FB Doug Meet

Search This Blog

Loading...

November 7, 2011

HTML5 Parser has landed

HTML5 Parser-Based View Source Syntax Highlighting

A new implementation of the View Source HTML and XML syntax highlighting has landed in Firefox.

Why?

The reason there is a new implementation is that the old implemention was based on the old HTML parser that we want to get rid of. The old View Source implementation was standing in the way of the goal to remove the old parser. Also, the old parser did some incorrect highlighting. Most notably, it flagged the unnecessary-but-permitted slash as an error on void elements (e.g. <br/>) because all such slashes were bogus in non-X HTML prior to HTML5.

The reason why the new implementation uses the HTML5 parser instead of using something new and Orion-integrated in the dev tools is that the new implementation was written before there were publicized plans to integrate dev tools with View Source. Furthermore, there is no way to get HTML syntax highlighting right without the highlighter running the whole HTML(5) parsing algorithm, because tokenizer state transition decisions depend on the tree builder state.

New Features

The first and foremost feature is not user-visible per se. It is the non-use of the old parser code in order to be able to get rid of the old parser. However, using the old parser had user-visible consquences.

More Correct Highlighting

As already mentioned, the old parser unconditionally highlighted the slash in <foo/> as red regardless of the element name. Furthermore, the old parser failed to get the highlighting of tricky inline scripts right (when the inline script contained the string </script>). Highlighting of SVG and MathML content in text/html was wrong, too, since the old parser knew nothing about foreign content in text/html.

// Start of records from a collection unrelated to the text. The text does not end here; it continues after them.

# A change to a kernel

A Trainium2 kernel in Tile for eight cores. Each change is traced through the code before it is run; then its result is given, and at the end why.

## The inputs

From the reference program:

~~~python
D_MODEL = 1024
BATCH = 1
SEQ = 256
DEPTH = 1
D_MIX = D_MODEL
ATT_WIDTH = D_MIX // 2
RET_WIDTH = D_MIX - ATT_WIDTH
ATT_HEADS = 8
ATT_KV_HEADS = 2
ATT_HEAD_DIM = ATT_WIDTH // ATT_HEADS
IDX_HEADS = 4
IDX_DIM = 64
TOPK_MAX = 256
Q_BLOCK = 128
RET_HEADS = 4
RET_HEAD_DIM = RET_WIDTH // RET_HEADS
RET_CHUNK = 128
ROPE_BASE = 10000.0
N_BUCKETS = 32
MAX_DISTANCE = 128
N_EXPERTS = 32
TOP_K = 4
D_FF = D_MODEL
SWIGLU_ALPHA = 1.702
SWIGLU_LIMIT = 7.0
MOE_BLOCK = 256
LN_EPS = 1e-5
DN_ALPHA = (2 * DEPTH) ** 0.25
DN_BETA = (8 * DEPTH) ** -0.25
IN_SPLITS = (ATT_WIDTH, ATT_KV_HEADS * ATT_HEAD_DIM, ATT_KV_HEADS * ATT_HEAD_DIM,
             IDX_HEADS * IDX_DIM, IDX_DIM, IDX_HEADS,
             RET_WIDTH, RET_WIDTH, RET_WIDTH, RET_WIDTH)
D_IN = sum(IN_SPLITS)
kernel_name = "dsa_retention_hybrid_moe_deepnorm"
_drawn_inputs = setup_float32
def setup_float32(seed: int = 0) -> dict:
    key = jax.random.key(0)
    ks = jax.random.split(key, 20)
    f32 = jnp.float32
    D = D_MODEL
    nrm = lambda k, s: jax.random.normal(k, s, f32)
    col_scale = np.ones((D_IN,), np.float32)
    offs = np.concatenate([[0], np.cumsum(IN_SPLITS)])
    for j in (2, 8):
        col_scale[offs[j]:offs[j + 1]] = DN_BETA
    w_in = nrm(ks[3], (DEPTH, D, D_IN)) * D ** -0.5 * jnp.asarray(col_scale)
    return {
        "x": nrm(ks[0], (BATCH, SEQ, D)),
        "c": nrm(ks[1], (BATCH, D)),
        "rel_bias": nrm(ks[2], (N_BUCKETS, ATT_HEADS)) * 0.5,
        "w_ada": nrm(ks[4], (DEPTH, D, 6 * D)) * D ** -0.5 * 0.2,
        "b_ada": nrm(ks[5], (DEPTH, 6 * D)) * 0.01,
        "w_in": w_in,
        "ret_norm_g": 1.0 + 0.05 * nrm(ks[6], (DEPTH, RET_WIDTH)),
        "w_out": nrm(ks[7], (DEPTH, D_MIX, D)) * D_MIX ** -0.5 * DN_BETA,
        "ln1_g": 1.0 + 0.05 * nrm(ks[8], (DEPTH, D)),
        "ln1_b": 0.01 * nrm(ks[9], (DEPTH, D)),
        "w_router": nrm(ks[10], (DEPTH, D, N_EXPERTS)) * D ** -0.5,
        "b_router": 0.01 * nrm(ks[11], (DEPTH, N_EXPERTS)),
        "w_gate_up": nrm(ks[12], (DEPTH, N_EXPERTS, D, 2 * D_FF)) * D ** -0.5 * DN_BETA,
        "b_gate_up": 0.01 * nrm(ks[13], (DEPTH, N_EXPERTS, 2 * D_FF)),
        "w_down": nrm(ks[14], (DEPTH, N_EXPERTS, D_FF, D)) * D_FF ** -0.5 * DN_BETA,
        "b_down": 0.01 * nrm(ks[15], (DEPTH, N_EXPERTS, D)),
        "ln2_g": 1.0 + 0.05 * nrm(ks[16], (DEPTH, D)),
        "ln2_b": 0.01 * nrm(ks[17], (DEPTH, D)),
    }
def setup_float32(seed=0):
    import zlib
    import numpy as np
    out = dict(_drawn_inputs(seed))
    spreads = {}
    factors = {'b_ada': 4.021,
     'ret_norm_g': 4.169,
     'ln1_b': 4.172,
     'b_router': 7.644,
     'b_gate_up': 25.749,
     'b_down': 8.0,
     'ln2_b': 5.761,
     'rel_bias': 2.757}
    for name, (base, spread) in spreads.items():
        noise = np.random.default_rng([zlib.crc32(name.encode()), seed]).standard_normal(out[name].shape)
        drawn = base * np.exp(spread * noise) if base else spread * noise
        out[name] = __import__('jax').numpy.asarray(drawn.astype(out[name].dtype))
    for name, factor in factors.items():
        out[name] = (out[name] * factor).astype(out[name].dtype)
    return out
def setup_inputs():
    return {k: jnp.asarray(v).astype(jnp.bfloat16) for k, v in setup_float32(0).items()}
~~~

Consider the following highlighting by the old parser:

<!DOCTYPE html> <html> <head> <title>Title</title> <script> var lt = "<"; <!-- var s = "<script>foo</script>"; --> </script><!-- Not quite optimal highlight there. --> <style> /* </foo> */ </style> </head> <body> <p>Entity: &amp; </p>  <noscript><p>Not para</p></noscript> <svg> <title><![CDATA[bar]]></title> <script><!-- this is a comment --></script> </svg> </body> </html>

The first occurrence of </script> is highlighted as an end tag. The content of the SVG title and script elements is treated as if the elements were HTML elements of the same name.

Compare the above to the highlighting performed by the new implementation:

<!DOCTYPE html> <html> <head> <title>Title</title> <script> var lt = "<"; <!-- var s = "<script>foo</script>"; --> </script><!-- Not quite optimal highlight there. --> <style> /* </foo> */ </style> </head> <body> <p>Entity: &amp; </p>  <noscript><p>Not para</p></noscript> <svg> <title><![CDATA[bar]]></title> <script><!-- this is a comment --></script> </svg> </body> </html>

The HTML script is tokenized according to the HTML rules. Note that <----> inside an HTML script is not a comment node! In the SVG subtree, title and script are not special and can have CDATA sections or comments inside them. (The coloring of the HTML script end tag is inconsistent with other end tags, though, due to technical difficulties.)

Better Error Reporting

The old parser highlighted errors so rarely that it was easy to think it was not doing it at all. However, it did indeed have support for highlighting a couple of errors. I am aware of it highlighting doctypes that used XML syntax inappropriate for HTML and highlighting the already mentioned XML-style slash in tags.

To get feature parity with the old implementation, the new implementation had to support at least highlighting the XML-style slash when the use of the slash is wrong per HTML5 / HTML Living Standard. Since highlighting the slash correctly is among the more difficult error highlights and the Java version of the parser (from which the C++ version is mechanically translated) already supported full error reporting since it was originally written for a validator, I thought I could add support for the easier error highlights, too, while at it.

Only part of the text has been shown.